Two years ago, Ethiopian[1] Prime Minister Abiy Ahmed launched a genocide against his country’s ethnic Tigray, killing upwards of a half million people. Abiy remains unapologetic. The former cyberintelligence officer still prefers to spend millions of dollars on a troll army to incite anti-American[2] hatred than feed his besieged people.

When President Joe Biden[3] sent envoys to engage Abiy at the height of the Tigray war, the Ethiopian prime minister gleefully used his rejection of them as a means to humiliate the United States before his militant constituency. Nevertheless, national security adviser Jake Sullivan has offered Abiy an invitation to Washington to attend Biden’s U.S.-Africa Leader’s Summit.

Then there is Liberia.

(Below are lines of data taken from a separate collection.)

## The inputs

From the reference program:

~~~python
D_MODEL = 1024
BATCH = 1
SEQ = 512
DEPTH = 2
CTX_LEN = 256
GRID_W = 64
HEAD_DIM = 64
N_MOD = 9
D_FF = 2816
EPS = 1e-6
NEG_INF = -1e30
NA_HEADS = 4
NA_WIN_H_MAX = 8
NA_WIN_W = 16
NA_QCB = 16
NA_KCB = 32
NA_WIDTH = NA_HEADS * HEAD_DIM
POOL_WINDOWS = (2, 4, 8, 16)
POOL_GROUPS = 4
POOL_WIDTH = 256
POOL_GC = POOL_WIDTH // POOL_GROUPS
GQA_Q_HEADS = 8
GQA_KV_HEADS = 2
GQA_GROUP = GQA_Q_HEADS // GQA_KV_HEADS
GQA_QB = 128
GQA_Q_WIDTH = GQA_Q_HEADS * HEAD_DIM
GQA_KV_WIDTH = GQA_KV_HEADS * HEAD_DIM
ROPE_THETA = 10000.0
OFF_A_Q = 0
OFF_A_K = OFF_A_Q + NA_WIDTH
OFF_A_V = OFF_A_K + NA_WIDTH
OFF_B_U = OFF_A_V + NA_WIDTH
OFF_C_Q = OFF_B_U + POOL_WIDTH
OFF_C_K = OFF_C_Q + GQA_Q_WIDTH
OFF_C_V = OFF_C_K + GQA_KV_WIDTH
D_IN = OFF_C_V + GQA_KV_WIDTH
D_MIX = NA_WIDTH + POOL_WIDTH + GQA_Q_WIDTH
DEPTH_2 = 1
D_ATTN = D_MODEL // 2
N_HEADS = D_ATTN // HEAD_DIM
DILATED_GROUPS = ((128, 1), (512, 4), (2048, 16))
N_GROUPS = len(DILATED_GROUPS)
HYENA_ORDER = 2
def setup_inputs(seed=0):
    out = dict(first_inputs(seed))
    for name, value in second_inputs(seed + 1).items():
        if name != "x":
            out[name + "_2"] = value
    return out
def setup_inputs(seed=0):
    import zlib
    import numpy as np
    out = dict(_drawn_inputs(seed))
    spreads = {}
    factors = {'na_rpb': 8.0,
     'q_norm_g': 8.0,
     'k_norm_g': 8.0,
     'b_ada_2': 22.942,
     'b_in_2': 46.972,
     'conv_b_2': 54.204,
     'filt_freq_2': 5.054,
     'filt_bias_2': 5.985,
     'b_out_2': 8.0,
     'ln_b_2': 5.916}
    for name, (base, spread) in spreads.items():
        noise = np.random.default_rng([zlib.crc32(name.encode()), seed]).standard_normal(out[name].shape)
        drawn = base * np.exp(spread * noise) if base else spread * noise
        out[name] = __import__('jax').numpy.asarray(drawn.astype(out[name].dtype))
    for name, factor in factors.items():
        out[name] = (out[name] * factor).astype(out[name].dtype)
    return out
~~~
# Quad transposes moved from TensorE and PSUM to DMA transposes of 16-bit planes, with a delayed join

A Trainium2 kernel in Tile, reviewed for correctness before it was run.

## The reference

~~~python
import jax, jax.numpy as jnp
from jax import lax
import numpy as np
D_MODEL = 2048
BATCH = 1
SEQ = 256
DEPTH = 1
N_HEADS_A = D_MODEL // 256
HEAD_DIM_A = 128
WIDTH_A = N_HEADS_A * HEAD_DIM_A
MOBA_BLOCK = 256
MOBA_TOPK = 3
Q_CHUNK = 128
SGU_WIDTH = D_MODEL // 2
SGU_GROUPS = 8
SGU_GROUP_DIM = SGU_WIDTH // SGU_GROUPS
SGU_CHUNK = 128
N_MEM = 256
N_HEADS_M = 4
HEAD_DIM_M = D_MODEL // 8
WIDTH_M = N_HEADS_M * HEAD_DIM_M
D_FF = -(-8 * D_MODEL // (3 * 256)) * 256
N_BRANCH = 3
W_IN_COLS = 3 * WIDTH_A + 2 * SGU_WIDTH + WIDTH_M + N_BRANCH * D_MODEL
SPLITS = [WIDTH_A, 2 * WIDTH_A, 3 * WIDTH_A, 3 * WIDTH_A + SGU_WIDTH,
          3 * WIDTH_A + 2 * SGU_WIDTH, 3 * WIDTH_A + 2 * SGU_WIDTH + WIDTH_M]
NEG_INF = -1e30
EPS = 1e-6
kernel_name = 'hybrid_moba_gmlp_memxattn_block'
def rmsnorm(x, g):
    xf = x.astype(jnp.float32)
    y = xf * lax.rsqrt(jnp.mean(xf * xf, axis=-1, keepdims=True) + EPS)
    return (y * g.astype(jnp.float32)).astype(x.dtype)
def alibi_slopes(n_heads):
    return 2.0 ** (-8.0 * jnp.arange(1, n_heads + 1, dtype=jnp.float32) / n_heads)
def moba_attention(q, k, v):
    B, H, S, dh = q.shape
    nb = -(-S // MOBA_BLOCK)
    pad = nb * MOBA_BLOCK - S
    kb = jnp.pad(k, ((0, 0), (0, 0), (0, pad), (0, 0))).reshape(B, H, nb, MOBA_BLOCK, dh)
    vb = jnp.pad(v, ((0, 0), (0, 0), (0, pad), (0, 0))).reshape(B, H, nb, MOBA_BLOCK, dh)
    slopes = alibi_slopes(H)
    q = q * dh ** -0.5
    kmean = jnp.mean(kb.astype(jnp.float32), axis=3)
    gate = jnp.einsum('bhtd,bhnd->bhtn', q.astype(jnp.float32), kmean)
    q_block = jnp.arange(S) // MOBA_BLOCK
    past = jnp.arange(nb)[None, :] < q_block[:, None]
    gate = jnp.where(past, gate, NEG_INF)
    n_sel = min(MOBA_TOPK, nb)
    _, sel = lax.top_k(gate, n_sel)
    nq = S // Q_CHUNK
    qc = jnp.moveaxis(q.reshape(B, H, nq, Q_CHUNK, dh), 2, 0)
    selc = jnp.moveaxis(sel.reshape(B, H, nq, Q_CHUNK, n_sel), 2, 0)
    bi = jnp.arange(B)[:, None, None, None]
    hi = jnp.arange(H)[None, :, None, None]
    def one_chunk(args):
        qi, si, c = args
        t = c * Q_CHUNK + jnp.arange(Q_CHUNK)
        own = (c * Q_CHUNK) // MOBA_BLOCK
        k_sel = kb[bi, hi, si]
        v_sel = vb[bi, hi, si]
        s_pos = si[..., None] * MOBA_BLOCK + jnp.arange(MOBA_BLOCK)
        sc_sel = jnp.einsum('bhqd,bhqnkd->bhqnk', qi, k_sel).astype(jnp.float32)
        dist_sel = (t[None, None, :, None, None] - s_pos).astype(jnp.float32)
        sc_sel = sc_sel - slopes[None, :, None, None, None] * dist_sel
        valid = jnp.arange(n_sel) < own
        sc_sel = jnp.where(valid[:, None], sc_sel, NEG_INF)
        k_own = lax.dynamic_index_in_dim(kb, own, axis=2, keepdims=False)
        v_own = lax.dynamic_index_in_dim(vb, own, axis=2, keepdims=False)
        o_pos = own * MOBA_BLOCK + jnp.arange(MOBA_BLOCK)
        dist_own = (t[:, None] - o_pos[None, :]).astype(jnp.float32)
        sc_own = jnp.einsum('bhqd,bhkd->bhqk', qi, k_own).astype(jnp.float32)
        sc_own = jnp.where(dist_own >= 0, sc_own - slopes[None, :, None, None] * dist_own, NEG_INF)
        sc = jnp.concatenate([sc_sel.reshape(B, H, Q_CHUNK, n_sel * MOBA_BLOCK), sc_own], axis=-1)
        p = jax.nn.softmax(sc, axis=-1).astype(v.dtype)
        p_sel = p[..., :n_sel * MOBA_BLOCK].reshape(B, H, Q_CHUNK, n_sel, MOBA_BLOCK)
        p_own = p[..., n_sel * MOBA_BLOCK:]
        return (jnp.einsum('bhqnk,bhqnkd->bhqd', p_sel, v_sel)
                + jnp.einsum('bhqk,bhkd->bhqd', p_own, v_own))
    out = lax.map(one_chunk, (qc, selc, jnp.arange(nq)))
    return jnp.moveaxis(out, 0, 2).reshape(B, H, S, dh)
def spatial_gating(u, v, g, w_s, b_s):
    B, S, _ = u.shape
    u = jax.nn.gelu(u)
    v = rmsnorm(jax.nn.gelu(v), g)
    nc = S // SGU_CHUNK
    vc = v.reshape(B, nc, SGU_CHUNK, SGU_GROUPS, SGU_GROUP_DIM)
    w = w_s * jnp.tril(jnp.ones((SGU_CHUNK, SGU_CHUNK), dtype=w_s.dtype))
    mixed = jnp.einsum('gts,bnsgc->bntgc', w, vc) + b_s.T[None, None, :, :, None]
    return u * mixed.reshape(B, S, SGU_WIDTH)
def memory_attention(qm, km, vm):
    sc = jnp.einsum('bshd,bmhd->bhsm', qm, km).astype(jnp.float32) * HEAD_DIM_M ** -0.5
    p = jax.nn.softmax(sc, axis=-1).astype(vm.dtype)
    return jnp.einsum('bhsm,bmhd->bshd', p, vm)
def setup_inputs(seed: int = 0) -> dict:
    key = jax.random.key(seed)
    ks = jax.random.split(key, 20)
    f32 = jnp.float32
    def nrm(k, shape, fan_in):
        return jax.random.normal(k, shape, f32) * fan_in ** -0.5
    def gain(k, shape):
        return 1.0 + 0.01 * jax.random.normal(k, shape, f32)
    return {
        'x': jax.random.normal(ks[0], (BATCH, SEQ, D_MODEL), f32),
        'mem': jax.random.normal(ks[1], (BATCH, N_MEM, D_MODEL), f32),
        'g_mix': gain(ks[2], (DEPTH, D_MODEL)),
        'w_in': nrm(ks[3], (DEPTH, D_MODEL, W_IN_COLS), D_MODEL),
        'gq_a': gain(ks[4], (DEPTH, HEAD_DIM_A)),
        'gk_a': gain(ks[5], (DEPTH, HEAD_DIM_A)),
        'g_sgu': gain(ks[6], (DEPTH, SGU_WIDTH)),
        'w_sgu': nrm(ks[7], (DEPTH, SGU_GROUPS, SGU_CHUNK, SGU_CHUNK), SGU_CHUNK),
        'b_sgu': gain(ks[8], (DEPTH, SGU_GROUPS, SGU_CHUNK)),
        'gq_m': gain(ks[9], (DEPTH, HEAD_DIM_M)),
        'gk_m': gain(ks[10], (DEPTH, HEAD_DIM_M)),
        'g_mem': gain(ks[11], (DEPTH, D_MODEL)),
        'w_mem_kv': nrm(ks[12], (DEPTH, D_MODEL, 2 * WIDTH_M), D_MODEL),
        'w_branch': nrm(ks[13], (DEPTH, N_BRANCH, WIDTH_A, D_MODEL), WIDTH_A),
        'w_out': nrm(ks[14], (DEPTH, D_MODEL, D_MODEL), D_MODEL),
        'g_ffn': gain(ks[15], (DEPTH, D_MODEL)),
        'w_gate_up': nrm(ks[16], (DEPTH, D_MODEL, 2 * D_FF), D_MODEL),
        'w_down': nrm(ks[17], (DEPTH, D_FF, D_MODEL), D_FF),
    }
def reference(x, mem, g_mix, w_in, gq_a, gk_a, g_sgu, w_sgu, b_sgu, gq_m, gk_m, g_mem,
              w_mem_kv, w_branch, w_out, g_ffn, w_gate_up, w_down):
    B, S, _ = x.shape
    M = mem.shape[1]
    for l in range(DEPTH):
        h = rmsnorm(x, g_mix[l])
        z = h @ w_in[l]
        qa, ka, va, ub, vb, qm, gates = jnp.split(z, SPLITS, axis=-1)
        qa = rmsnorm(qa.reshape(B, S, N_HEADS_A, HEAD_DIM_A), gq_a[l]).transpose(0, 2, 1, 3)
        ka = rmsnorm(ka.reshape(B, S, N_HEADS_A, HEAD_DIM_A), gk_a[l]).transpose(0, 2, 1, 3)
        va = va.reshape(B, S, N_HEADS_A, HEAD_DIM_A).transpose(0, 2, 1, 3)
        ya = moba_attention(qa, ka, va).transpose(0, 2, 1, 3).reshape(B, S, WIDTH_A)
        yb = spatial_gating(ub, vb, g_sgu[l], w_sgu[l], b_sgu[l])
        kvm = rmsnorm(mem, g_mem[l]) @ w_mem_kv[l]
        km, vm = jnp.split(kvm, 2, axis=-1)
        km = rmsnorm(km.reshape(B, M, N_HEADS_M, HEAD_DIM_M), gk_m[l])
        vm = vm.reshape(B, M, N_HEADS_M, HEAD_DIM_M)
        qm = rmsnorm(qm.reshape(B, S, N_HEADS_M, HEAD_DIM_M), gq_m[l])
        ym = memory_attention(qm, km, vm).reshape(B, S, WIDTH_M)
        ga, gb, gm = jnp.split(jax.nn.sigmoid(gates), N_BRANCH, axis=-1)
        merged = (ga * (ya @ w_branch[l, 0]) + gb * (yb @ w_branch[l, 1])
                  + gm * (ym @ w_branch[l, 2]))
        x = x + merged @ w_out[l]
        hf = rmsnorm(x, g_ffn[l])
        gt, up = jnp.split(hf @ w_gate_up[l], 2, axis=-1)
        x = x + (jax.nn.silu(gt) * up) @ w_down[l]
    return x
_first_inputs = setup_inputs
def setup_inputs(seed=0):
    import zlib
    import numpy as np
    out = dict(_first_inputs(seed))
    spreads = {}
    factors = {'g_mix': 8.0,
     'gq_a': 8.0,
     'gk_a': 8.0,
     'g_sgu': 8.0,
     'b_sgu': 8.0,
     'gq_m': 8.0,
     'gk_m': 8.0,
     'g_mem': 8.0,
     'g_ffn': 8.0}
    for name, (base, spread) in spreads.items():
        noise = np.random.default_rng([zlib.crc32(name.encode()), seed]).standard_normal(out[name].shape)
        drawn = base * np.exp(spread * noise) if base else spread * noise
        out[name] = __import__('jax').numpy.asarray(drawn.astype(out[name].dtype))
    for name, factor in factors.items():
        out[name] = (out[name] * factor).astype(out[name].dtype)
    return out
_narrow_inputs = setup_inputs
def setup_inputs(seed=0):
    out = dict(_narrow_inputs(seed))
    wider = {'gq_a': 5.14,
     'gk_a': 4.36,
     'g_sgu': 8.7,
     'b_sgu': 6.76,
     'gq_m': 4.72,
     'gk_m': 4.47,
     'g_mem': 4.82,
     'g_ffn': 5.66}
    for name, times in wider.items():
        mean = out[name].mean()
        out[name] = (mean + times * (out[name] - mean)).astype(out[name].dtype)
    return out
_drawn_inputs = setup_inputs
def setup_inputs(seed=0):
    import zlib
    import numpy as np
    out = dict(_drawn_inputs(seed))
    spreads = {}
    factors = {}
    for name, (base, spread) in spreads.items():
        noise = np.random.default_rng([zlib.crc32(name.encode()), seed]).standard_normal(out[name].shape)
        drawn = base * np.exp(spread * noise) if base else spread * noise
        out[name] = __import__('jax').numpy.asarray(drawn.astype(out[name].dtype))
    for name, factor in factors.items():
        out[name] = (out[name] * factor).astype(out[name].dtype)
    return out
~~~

The U.S. has a special relationship with the West African country dating to its founding by freed American slaves. Recent decades, however, have not been kind to Liberia. It suffered two civil wars, followed by a fragile recovery. Former soccer star George Weah won election in 2017 and became president early the next year. His tenure has been a disaster for Liberia’s recovery. He surrounded himself with war criminals, and corruption exploded.

WILL BIDEN ADDRESS LIBERIA'S DEMOCRATIC DECLINE?[4]

At the bicentennial of capital Monrovia earlier this year, U.S. delegation head and National Security Council official Dana Banks chided Weah on corruption. He ignored her. He has since sought to weaponize Liberia’s judiciary against political challenger and squeaky-clean philanthropist Alexander Cummings, Jr. In recent weeks, the U.S. government has prepared new sanctions to compel Weah to adhere to the rule of law. Weah, meanwhile, has decamped for the World Cup in Qatar while Liberians face hunger due to a scarcity of rice. Despite this, Biden has invited the would-be Liberian despot.

Indeed, rather than promote democracy, Biden appears to be assembling a gallery of rogues. Egyptian President Abdel Fattah el-Sisi, who seeks to rule for life, is on the invite list. So, too, is South Sudanese President Salva Kiir, under whose rule South Sudan has fallen to the bottom of Freedom House’s Global Freedom rankings, scoring worse than even North Korea and Eritrea. Nigerian President Muhammadu Buhari, complicit in religious violence[5] against southeastern Nigeria’s Igbo people, is also on the invite list.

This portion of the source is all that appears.